Como remate da obra de oposição à Igreja, anunciava-se para breve a promulgação duma lei da Separação entre o Estado e as Igrejas, que viria definitivamente romper as relações multisseculares entre os dois poderes, mesmo sem esperar a convocação da Assembleia Constituinte. O Estado continuava, assim, a não / 43 / ser objectivo em face da população que governava, e era infiel ao mandato de que se devia sentir obrigado. Trinta anos mais tarde, o Dr. António de Oliveira Salazar diria, num outro contexto político: – «A primeira realidade que o Estado tem diante de si é a formação católica do povo português; a segunda é que a essência desta formação se traduz numa constante da sua história» (1). A isto não se atendeu nos primeiros anos da República.

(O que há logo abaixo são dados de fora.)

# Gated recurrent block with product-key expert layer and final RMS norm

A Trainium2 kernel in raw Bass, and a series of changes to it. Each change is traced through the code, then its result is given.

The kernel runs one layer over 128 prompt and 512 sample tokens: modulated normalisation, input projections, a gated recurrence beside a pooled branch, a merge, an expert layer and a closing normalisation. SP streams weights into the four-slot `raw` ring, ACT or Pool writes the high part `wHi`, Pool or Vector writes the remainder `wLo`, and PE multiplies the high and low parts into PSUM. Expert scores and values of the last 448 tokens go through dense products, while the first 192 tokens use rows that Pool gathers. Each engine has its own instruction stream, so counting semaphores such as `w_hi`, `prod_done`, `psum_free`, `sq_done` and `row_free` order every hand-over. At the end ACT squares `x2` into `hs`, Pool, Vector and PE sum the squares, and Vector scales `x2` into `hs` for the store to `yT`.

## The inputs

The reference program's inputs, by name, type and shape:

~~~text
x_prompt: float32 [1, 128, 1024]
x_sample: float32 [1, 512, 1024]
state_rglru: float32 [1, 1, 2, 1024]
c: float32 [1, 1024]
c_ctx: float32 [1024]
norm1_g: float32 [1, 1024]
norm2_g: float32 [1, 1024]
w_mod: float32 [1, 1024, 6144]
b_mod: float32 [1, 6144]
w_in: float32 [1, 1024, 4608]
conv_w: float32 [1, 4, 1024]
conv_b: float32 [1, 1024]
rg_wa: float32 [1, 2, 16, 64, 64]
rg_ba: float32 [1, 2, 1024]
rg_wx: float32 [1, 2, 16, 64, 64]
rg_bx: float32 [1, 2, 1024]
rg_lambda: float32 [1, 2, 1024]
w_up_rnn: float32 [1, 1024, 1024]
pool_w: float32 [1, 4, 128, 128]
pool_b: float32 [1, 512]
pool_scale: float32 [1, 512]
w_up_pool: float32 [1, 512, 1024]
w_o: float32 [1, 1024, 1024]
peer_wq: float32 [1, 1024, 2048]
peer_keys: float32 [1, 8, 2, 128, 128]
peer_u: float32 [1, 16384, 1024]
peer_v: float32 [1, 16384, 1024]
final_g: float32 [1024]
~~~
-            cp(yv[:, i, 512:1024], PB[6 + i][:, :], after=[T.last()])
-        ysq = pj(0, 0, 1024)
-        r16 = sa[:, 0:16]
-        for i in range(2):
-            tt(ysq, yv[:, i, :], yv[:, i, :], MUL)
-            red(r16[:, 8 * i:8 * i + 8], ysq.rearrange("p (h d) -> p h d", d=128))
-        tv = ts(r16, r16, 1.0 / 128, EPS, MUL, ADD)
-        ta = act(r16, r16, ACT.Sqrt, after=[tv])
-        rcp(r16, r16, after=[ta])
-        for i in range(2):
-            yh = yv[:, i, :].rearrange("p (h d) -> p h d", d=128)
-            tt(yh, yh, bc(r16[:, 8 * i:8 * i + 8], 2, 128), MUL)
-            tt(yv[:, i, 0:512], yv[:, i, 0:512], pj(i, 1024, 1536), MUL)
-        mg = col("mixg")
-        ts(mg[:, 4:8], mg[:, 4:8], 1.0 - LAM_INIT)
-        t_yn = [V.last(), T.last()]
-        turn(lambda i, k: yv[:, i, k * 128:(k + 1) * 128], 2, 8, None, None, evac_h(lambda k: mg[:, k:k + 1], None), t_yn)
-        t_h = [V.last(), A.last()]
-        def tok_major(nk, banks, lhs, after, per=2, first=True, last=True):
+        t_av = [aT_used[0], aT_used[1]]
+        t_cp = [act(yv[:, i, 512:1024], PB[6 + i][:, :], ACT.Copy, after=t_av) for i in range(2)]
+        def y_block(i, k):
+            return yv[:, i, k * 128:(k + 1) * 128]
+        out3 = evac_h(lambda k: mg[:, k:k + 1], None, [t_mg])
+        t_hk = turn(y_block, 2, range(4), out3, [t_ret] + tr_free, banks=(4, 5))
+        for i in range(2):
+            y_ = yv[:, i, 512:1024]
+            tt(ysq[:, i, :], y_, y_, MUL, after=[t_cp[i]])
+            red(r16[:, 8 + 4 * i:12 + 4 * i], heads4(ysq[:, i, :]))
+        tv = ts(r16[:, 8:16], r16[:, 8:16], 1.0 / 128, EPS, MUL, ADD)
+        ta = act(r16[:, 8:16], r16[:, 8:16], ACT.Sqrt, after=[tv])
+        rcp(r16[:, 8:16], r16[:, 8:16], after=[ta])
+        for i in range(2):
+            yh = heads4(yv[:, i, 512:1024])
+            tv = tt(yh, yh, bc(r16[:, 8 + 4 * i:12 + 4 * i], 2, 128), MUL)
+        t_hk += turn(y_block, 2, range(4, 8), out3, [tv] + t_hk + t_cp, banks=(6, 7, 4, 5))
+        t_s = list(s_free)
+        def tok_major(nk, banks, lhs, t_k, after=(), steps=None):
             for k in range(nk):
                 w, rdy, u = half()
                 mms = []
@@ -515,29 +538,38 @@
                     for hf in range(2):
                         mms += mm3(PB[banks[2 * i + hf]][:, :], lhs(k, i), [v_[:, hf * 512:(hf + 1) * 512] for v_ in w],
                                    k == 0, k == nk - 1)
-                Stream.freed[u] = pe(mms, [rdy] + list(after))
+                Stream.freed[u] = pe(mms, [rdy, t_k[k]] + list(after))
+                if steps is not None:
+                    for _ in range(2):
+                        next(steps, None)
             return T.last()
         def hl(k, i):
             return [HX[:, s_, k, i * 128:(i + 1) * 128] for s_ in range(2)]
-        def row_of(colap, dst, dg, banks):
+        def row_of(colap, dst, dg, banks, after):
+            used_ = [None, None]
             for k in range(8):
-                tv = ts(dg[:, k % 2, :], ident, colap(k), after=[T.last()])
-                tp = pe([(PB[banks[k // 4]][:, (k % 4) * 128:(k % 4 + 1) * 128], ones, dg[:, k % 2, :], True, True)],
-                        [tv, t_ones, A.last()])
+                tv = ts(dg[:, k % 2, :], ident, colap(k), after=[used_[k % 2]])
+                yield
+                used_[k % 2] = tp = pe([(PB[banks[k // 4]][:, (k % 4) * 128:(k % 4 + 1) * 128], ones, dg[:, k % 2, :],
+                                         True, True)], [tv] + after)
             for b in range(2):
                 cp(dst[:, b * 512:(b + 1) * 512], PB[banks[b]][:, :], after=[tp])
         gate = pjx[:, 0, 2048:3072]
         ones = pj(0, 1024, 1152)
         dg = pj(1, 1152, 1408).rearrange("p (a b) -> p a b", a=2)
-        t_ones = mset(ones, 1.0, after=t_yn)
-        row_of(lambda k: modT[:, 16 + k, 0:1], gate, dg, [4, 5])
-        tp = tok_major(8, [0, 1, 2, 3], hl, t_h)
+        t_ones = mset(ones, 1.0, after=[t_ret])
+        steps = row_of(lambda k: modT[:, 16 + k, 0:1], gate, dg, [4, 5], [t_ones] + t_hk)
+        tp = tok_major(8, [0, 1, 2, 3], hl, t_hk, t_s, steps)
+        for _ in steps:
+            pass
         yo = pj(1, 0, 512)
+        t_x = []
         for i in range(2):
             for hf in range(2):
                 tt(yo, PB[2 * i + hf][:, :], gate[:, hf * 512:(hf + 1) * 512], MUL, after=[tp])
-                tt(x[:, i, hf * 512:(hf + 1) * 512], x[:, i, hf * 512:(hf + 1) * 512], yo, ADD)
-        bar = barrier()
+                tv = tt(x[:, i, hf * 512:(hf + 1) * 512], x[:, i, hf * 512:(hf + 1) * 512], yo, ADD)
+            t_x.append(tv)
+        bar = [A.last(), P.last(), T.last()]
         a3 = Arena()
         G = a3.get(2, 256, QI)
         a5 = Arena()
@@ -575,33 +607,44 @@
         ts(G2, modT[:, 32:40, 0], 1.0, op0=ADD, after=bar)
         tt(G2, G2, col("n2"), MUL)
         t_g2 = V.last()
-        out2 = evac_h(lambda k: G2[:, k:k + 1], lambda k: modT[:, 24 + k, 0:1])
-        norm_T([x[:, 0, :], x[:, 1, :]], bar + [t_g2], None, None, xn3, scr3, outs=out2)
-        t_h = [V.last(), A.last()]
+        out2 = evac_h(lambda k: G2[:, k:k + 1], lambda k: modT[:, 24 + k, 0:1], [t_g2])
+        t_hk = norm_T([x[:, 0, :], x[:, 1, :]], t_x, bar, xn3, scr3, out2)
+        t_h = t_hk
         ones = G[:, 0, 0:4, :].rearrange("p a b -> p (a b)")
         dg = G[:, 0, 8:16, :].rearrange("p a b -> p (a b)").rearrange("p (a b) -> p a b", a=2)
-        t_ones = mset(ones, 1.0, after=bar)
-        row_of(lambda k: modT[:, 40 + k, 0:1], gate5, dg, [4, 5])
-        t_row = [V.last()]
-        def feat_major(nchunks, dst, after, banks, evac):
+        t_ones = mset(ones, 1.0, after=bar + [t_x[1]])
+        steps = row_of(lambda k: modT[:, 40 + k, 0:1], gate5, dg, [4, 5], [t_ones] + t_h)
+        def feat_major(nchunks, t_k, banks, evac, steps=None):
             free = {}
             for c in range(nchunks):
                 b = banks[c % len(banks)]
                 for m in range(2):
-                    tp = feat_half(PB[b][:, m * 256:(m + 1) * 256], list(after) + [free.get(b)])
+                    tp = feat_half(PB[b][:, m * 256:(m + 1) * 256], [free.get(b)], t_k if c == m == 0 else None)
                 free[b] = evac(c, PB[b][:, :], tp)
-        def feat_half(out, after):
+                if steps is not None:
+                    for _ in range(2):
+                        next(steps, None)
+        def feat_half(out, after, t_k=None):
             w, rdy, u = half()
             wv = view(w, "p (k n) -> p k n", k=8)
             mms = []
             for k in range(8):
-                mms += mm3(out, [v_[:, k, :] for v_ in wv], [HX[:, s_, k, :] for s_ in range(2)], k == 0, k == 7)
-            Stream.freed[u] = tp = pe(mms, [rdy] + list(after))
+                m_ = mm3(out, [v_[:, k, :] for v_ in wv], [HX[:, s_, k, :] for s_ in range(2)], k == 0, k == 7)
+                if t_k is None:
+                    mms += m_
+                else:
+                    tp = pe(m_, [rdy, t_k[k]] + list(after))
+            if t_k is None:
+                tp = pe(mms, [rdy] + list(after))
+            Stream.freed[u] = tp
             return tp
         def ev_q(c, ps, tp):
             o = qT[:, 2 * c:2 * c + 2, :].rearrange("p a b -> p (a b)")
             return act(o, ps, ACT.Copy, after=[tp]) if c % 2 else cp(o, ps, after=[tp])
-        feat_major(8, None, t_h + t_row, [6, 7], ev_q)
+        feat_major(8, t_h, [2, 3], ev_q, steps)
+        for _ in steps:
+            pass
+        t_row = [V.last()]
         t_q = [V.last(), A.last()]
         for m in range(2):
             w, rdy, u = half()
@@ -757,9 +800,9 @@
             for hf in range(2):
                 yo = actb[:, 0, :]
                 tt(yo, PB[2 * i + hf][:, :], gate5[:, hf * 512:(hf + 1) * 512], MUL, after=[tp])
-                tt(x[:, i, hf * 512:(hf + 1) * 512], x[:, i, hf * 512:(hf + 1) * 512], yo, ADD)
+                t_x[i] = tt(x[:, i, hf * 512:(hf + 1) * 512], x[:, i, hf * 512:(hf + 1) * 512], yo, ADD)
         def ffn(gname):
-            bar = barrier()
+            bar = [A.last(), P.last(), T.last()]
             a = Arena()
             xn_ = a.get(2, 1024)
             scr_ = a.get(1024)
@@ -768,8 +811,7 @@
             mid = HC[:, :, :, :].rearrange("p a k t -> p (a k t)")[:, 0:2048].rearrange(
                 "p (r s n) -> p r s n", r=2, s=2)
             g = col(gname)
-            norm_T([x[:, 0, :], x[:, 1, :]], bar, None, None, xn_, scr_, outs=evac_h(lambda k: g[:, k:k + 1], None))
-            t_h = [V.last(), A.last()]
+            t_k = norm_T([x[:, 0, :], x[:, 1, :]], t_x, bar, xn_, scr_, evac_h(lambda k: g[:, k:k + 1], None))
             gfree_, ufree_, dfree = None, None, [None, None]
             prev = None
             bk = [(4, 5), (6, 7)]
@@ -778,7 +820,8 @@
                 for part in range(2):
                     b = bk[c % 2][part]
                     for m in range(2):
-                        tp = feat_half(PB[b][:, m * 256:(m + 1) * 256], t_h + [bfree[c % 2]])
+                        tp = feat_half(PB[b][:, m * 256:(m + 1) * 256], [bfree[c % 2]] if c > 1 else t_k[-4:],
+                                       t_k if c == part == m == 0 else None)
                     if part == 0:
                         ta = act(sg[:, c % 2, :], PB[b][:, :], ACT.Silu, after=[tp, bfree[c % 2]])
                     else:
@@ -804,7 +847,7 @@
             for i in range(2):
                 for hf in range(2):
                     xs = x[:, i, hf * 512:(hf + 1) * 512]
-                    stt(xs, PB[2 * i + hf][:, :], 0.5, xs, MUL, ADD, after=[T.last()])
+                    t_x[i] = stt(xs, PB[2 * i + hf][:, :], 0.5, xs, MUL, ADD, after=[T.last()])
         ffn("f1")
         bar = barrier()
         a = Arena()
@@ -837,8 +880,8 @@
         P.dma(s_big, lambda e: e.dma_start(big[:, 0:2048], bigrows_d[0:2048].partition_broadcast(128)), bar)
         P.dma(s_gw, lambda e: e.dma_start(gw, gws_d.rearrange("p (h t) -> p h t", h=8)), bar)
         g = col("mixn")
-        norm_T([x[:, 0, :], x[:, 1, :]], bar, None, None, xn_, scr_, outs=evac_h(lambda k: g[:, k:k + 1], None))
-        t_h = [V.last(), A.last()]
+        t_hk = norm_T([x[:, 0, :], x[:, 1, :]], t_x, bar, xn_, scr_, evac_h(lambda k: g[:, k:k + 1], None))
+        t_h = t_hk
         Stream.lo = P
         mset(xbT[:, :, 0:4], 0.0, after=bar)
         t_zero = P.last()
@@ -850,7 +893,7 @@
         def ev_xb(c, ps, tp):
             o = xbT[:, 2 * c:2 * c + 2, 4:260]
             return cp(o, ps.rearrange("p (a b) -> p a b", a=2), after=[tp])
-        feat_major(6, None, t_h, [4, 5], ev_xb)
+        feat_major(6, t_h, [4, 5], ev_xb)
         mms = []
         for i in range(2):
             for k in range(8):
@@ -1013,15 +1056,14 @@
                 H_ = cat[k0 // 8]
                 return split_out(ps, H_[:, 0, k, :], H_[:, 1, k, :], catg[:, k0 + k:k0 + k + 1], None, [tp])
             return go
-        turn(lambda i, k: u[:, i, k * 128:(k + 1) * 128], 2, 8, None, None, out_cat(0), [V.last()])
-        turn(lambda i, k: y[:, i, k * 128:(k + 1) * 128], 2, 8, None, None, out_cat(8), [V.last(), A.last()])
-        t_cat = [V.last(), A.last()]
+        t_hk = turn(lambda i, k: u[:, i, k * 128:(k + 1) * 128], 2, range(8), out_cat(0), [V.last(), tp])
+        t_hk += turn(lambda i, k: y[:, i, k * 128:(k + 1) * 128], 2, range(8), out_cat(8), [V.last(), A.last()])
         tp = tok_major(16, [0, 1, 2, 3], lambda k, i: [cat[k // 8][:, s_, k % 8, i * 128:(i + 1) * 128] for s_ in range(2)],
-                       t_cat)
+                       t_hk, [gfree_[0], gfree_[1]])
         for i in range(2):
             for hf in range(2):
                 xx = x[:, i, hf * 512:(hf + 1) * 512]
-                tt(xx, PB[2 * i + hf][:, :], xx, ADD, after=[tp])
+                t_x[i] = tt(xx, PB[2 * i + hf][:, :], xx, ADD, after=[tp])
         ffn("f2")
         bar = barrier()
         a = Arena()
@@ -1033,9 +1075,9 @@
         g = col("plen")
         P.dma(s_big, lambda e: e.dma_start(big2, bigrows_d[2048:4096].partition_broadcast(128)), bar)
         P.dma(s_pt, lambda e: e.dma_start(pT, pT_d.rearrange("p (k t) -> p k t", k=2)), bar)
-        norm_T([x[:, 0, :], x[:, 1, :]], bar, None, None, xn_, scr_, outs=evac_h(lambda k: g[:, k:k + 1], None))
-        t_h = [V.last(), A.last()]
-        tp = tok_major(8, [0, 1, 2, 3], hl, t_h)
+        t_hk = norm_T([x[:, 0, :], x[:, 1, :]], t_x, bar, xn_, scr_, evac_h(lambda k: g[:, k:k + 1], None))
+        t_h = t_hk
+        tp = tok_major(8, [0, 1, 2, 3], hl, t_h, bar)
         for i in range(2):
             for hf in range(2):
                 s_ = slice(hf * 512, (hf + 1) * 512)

Efectivamente, a 20 de Abril de 1911, foi ditatorialmente decretada pelo Governo Provisório a lei da Separação, que iria entrar em vigor a 1 de Julho. Pretendendo estrangular a Igreja e ficar-lhe com os seus bens, ela continha disposições em grande parte agressivas a tradicionais hábitos e direitos da Religião Católica; mas, por outro lado, criou uma profunda e generalizada perturbação espiritual na maioria dos portugueses, e mesmo em bom número de republicanos.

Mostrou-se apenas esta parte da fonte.